老いゆく親と、どう向き合う?

年収2000万円のエリート夫が二度の破産――「夫婦ってなんだろう?」と妻が自問するワケ

2020/01/12 19:00
坂口鈴香(ライター)

「キャンプみたいで楽しいね」

 苦労といえば、折田さんの結婚生活も苦労続きだ。折田さんは笑顔を絶やさないが、その話はかなり深刻だ。

 一流企業に勤めていた夫、稔さんは、元同僚に誘われて独立。共同で事業をはじめたがうまくいかず倒産。その後一人でまったく畑違いの健康食品販売に手を出した。

「サラリーマン時代、とんとん拍子に出世して、天狗になっていたんだと思います。海外赴任もして、メイドさんを使う生活に何か勘違いしてしまったんでしょう。子どもたちが小さかった頃、家庭を顧みなかったときは、こんな生活をしていると家族がバラバラになってしまうと思い、一時期、家を出て目を覚まさせたこともあります。でも、独立については私も強く反対はしませんでした。夫がやりたいのなら、好きなことをやらせたいと思ったんです」

 健康食品販売は、稔さんの大学時代の同窓生がやっている会社の流通ルートに乗せてもらえたこともあり、一時はかなりの業績を上げていたという。このまま順調に成長すると思っていた矢先、稔さんと同窓生との間にトラブルが起き、再び倒産の憂き目を見た。

「私たちの生活は、本当に浮き沈みが激しいんです。サラリーマンの頃は、年収2千万以上ありました。最初の倒産のときは、借金を双方の親から援助してもらってなんとか切り抜けましたが、二度目の倒産で貯金も底をつきました。電気代も払えなくて、電気が止まったこともあります。ろうそくでご飯を食べたんですが、まるでドラマみたいなことが現実にあるんだと驚いたほどです。そんなとき、長女が『キャンプみたいで楽しいよ。
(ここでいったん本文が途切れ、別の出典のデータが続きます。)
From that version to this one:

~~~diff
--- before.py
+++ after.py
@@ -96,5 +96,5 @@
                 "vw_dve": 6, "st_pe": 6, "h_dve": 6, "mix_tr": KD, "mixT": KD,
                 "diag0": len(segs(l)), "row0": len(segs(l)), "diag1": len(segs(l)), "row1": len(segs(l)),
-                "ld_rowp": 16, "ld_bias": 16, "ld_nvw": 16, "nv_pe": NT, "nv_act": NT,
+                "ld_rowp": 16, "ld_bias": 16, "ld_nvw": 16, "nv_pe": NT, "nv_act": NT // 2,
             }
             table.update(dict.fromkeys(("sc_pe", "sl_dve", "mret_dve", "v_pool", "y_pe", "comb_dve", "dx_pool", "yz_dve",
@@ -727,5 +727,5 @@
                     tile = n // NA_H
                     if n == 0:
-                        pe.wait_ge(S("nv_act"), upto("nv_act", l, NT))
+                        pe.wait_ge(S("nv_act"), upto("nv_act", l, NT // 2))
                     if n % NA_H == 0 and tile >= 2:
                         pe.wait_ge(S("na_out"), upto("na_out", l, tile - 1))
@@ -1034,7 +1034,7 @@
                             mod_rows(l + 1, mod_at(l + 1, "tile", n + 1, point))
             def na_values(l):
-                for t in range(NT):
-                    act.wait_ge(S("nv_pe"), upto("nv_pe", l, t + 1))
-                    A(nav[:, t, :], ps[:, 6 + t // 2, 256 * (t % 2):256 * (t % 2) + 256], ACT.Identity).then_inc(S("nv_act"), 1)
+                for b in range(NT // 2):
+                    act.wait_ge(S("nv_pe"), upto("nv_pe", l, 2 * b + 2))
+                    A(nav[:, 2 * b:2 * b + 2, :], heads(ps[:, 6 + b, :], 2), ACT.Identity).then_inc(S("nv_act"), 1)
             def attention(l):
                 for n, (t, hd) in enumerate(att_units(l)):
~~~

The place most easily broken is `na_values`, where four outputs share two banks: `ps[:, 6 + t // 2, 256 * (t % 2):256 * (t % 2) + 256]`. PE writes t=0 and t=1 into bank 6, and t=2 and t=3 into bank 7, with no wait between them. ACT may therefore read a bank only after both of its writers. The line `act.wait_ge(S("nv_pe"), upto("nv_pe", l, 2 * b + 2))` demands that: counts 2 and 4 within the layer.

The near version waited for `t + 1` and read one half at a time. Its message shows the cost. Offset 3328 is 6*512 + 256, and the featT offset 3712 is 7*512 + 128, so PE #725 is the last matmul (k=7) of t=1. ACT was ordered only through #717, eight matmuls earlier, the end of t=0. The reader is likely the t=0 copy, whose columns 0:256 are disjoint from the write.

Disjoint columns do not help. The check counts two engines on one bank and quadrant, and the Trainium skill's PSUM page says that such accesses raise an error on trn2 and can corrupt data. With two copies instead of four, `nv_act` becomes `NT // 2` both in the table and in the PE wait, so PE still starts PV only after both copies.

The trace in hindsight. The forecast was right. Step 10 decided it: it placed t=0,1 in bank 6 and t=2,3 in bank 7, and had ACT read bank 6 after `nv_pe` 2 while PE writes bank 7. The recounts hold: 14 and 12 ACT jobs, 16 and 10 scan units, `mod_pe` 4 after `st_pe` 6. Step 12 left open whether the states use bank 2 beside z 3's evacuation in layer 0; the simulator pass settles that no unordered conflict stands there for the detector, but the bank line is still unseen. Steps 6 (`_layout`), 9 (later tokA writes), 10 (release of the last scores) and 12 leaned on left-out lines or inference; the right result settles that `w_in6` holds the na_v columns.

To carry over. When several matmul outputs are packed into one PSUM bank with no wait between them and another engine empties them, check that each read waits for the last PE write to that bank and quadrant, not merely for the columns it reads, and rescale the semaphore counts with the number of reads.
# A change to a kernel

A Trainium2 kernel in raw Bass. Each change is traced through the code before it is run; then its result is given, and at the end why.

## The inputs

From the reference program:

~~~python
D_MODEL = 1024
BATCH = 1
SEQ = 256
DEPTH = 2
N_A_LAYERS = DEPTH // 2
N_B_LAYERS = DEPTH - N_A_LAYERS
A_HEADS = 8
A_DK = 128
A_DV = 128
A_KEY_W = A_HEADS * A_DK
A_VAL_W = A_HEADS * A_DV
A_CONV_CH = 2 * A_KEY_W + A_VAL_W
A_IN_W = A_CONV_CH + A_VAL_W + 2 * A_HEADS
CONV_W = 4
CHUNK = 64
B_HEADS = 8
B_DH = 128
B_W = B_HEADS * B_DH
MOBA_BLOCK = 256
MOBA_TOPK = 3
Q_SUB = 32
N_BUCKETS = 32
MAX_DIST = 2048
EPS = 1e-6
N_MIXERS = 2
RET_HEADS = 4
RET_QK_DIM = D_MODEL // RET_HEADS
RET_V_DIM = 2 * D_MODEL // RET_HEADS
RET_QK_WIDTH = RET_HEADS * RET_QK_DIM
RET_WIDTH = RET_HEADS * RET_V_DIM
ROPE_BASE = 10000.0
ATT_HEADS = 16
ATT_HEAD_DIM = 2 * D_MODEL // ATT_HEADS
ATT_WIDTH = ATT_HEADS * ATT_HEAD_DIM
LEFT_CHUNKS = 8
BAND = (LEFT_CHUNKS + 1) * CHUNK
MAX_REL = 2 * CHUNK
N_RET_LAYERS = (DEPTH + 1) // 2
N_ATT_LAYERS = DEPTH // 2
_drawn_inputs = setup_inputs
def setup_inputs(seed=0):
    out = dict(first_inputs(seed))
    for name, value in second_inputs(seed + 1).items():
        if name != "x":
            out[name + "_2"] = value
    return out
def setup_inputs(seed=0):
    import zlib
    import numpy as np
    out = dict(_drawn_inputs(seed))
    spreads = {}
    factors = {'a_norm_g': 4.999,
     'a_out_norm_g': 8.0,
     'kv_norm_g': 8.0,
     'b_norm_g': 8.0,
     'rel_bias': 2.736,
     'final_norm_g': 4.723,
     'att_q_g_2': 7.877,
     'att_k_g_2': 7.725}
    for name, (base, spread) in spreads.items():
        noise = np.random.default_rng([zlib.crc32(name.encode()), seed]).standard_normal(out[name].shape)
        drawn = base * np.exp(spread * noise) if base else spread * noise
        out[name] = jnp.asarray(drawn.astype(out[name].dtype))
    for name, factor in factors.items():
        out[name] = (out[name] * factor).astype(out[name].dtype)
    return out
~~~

たまにはこういうのもいいね』と明るく言ってくれて、子どもながらに家族のことを考えてくれているんだと、心で泣きました」


 家も激変した。セレブが住む都心の高級マンションから、今は公営住宅だ。クルマも売り、子どもたちの学資保険もすべて解約したという。

――続きは、1月26日公開

坂口鈴香(ライター)

坂口鈴香(ライター)

終の棲家や高齢の親と家族の関係などに関する記事を中心に執筆する“終末ライター”。訪問した施設は100か所以上。 20年ほど前に親を呼び寄せ、母を見送った経験から、 人生の終末期や家族の思いなどについて探求している。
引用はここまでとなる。